Darilaut – Sebagian besar tsunami dihasilkan oleh gempa bumi bawah laut. Penyebab tsunami lain yang lebih jarang terjadi adalah gunung berapi bawah laut atau pesisir dan/atau longsor.
Organisasi Meteorologi Internasional (WMO) menyoroti gempabumi sangat dahsyat di Rusia, berkekuatan 8,8 skala Richter. Gempa bumi tersebut melanda lepas pantai timur Semenanjung Kamchatka Rusia pada 29 Juli pukul 23.24 GMT.

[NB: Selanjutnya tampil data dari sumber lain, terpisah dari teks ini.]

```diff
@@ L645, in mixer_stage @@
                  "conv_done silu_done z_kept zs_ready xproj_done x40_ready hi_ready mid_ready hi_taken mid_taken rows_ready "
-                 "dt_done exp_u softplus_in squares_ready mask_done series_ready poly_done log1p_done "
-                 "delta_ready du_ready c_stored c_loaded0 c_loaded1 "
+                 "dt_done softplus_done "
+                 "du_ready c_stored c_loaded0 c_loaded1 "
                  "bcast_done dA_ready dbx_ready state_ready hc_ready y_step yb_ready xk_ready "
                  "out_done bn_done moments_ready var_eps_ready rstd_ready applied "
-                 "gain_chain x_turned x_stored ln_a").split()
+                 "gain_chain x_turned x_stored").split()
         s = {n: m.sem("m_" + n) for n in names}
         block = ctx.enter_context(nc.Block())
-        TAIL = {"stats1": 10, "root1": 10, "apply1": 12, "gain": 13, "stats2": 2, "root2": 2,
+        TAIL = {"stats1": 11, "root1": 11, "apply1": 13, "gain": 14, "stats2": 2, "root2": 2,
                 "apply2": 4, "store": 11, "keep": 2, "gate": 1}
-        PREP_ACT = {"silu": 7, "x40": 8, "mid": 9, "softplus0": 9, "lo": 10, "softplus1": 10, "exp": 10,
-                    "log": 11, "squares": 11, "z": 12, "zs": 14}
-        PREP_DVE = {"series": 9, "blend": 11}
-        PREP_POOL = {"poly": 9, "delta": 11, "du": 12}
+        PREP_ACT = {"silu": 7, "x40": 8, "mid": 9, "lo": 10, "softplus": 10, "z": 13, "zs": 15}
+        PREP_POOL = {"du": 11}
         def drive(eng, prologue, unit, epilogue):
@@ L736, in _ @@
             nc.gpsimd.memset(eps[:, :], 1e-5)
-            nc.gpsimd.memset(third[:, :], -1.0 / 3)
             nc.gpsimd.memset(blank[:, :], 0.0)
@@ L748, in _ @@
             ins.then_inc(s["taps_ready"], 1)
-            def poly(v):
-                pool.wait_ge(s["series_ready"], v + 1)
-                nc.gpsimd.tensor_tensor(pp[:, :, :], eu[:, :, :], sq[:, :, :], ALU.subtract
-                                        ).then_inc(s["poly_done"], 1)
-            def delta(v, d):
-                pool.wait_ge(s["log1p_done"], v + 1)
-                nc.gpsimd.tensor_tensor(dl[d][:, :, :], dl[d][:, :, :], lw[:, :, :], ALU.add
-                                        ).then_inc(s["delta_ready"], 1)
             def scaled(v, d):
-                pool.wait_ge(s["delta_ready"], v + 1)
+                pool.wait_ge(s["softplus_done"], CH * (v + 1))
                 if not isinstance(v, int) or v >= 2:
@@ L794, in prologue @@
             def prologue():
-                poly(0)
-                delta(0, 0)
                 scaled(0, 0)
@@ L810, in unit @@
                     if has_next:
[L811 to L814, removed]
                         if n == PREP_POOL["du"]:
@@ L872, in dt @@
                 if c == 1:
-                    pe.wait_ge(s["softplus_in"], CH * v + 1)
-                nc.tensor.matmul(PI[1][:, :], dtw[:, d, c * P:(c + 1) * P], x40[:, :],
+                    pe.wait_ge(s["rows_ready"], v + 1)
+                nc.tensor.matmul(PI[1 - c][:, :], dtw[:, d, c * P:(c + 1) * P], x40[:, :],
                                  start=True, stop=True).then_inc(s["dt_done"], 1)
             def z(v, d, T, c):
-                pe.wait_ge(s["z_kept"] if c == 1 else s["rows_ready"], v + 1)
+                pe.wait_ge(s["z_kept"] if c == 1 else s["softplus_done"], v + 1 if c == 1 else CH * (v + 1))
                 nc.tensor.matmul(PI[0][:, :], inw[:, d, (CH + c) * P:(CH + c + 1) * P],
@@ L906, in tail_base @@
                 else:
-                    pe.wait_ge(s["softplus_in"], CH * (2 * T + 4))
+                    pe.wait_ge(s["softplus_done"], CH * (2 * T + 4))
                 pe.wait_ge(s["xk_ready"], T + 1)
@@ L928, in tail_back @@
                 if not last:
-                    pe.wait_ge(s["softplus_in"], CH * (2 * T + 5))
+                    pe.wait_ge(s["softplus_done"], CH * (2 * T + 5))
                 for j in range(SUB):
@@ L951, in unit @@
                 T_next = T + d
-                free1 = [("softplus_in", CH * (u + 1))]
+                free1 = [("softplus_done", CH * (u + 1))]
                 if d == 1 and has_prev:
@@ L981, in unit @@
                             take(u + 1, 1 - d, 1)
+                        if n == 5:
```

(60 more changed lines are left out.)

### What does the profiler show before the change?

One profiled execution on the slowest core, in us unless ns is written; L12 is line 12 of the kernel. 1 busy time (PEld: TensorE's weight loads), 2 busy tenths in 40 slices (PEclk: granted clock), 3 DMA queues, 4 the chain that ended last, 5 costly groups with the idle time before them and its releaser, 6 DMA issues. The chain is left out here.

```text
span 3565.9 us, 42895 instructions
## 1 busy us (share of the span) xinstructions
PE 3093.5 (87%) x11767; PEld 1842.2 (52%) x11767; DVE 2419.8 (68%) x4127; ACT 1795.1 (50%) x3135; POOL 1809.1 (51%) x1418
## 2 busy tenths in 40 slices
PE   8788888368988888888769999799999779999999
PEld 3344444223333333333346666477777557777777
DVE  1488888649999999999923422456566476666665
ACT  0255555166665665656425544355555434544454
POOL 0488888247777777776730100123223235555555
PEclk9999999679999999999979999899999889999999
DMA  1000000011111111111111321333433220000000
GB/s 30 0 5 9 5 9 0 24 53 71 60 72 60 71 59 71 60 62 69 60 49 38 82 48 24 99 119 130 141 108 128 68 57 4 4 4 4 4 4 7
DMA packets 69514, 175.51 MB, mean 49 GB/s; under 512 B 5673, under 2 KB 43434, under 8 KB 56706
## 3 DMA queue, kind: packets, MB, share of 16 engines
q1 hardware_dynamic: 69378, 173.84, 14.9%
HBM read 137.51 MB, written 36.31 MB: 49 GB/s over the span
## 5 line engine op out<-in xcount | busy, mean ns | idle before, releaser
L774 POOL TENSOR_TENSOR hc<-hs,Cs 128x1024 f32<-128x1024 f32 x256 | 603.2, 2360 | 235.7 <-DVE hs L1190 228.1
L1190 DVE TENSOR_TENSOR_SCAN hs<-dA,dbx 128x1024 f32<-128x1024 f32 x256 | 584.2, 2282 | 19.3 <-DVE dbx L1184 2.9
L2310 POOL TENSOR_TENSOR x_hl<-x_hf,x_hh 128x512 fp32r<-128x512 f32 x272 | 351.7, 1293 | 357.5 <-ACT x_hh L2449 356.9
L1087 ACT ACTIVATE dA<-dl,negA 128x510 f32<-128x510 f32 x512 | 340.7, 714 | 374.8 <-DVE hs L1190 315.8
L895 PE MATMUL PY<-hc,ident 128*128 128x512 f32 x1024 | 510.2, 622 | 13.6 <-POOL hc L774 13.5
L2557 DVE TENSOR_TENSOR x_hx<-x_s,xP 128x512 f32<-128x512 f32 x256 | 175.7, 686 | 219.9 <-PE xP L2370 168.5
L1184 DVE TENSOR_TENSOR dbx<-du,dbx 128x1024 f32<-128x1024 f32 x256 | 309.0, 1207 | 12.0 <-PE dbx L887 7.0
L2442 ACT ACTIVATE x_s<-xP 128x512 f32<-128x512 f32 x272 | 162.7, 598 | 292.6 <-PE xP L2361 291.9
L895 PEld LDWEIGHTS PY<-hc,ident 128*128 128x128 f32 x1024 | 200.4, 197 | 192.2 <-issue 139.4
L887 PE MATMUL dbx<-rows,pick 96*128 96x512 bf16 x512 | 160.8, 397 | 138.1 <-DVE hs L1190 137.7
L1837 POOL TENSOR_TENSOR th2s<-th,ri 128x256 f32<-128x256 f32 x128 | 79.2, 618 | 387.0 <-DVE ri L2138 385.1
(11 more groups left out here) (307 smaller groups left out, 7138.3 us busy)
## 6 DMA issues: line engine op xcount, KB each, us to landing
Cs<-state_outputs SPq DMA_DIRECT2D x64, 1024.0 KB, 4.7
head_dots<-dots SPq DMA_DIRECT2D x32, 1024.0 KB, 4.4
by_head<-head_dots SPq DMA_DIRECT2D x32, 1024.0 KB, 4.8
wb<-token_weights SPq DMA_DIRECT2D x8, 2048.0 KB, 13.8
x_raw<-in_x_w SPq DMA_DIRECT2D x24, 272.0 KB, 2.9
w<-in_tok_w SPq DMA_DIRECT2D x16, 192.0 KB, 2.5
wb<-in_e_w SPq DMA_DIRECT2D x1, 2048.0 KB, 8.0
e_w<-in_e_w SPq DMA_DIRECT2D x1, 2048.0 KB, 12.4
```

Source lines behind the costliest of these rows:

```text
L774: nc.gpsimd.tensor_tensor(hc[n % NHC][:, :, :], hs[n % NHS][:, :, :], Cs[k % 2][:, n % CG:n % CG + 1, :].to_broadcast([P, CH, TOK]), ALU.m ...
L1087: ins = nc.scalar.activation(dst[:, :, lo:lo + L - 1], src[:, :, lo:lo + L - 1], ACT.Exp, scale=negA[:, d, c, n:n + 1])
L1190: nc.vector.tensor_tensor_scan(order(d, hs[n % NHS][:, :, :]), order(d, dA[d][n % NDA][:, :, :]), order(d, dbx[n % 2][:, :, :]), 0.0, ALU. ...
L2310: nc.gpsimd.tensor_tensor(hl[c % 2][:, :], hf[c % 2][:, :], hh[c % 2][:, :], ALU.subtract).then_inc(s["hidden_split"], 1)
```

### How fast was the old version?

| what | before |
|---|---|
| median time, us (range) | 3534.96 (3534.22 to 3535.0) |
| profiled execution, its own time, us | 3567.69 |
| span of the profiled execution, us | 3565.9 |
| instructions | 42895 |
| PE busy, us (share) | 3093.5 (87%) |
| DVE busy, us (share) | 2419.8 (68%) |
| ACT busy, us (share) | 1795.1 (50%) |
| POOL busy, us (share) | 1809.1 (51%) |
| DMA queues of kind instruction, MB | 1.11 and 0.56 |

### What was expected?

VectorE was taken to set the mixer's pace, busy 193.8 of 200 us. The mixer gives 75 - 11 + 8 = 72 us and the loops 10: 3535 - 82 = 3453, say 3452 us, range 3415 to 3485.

Dalam siaran pers, WMO mengingatkan dua contoh kuat yang menggambarkan kekuatan sekaligus tantangan sistem peringatan dini terpadu.
Pada tahun 2011, gempa bumi berkekuatan 9,0 melanda lepas pantai Jepang, memicu tsunami dahsyat yang merenggut lebih dari 18.000 jiwa dan menyebabkan bencana nuklir Fukushima.
Badan Meteorologi Jepang (JMA) mengeluarkan peringatan ekstensif, dan sistem pemantauan tsunami global diaktifkan dalam hitungan menit, menunjukkan nilai infrastruktur peringatan dini yang tangguh.
Kedua, sebaliknya, gempa bumi Sulawesi 2018 di Indonesia, berkekuatan 7,5, memicu tsunami lokal di Teluk Palu, yang diperparah oleh longsor bawah laut.
Meskipun sistem telah tersedia, peristiwa tersebut mengungkap kesenjangan serius dalam deteksi dan komunikasi cepat, yang menyoroti kebutuhan mendesak untuk memperkuat sistem peringatan dini menyeluruh, terutama untuk kejadian di dekat lokasi gempa.